I understand I got a little snarky. I understand there’s an opiate crisis in this country. But when will telling a physician’s assistant which medications are dangerous for you or which don’t control the pain become just as mundane as telling them you’re allergic to penicillin? When will the medical system treat patients as individuals and drop the one-size-fits-all approach? When do I get to stop being ashamed of having been an addict? Is 13 years not long enough? When do I get to have some agency over the drugs they’re putting in my body, without judgment? When will being in recovery stop being some terrible secret?

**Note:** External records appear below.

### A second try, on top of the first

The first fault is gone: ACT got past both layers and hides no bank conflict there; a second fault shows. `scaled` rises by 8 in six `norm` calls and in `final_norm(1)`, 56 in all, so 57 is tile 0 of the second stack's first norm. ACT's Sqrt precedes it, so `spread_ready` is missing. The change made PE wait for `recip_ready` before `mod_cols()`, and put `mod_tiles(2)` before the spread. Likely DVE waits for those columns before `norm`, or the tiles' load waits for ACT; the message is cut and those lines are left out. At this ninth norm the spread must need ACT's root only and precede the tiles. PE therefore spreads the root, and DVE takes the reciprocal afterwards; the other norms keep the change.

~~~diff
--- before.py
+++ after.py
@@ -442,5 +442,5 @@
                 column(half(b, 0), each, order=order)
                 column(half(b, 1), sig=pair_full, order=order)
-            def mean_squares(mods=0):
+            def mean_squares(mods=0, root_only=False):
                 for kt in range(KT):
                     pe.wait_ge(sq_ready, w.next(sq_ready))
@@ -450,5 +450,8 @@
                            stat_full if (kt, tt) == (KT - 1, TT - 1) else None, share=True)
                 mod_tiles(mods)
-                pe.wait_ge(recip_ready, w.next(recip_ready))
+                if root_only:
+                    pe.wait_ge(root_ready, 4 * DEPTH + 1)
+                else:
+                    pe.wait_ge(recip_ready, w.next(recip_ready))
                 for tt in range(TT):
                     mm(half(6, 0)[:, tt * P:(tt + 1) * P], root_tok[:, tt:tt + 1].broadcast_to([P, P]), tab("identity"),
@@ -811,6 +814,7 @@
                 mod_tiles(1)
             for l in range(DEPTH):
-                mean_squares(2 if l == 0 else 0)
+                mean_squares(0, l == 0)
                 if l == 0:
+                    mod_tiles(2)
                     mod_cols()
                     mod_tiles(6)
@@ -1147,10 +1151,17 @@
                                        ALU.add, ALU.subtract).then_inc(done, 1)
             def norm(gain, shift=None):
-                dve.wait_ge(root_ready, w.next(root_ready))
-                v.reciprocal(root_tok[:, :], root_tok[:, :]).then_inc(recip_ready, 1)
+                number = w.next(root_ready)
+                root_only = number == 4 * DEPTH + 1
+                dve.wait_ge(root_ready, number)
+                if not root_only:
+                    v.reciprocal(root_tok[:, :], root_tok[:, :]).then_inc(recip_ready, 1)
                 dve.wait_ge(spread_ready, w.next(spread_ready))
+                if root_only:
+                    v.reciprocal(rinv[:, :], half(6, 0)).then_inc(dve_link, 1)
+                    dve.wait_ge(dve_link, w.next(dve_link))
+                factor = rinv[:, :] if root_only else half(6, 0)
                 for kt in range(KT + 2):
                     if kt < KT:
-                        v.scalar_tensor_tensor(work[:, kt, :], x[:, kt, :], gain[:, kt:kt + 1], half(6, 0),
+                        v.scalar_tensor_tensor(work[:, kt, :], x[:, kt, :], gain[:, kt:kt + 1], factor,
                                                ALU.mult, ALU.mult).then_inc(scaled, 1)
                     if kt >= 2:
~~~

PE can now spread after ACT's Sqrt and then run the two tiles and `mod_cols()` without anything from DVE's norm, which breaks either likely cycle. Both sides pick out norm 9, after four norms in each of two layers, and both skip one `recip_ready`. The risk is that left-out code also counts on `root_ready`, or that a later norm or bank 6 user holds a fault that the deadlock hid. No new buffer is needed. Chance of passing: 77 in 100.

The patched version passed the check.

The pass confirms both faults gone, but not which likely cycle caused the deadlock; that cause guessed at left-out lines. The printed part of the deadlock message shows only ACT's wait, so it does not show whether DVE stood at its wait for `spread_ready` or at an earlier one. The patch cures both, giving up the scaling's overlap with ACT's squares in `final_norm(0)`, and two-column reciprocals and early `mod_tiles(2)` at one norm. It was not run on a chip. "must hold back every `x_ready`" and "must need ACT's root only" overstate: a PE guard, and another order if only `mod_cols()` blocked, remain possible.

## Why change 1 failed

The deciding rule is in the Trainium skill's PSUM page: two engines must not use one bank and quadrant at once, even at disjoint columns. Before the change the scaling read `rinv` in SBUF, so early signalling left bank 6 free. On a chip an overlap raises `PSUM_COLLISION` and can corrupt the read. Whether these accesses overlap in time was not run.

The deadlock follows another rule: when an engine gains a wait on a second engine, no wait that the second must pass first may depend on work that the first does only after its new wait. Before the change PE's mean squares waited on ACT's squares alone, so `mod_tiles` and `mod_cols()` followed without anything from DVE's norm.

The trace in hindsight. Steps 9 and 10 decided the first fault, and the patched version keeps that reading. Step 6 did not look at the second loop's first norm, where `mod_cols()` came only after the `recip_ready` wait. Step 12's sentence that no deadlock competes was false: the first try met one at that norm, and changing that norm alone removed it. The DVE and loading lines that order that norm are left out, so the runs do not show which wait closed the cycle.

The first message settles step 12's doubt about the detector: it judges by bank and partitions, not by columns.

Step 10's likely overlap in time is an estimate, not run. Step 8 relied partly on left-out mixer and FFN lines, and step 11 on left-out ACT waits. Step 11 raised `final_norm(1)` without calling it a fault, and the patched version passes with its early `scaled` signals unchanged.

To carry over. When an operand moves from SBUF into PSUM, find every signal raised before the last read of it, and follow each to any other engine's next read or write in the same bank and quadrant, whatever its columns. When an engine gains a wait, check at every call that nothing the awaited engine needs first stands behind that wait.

My surgical team isn’t responsible for my recovery; I am.
Memories of having to advocate for my mother to be given more morphine as she died in pain flooded my brain.
The PA called in two alternate prescriptions incorrectly multiple times, and my pharmacy called her at least 6 times with no return call. The day before the surgery, I paid out of pocket.
I was a little loopy on the meds. Slept most of the time. Had no pain. And wouldn’t care to feel that zooted all the time.
In the end, I got my surgery and the meds I needed
Of course, this is my own experience, and opiates were never my jam.
I got extended-release meds. My friend held the pills, and I called somebody before I took a pill (a personal choice for accountability). I am aware that many people lose their sobriety over pain pills. I did not and have never.
I won’t lie—it was nice to turn my brain off for five days. But I would not want to feel that way forever. Two days after I stopped taking those meds, I cried and cried. I guess this was the come down. It was not pleasant, but worth not being in agony in the immediate aftermath of the surgery. I’m on ibuprofen now, but I know it certainly wouldn’t have cut it at the beginning.
Know your own body. More than that, know your own motives. Be honest with yourself. Even if you feel sure you won’t be triggered, put bookends and precautions in place. Even with them, when my friend told me, “There’s only one pill left,” I felt a panic come over me. Yes, the dragon lives.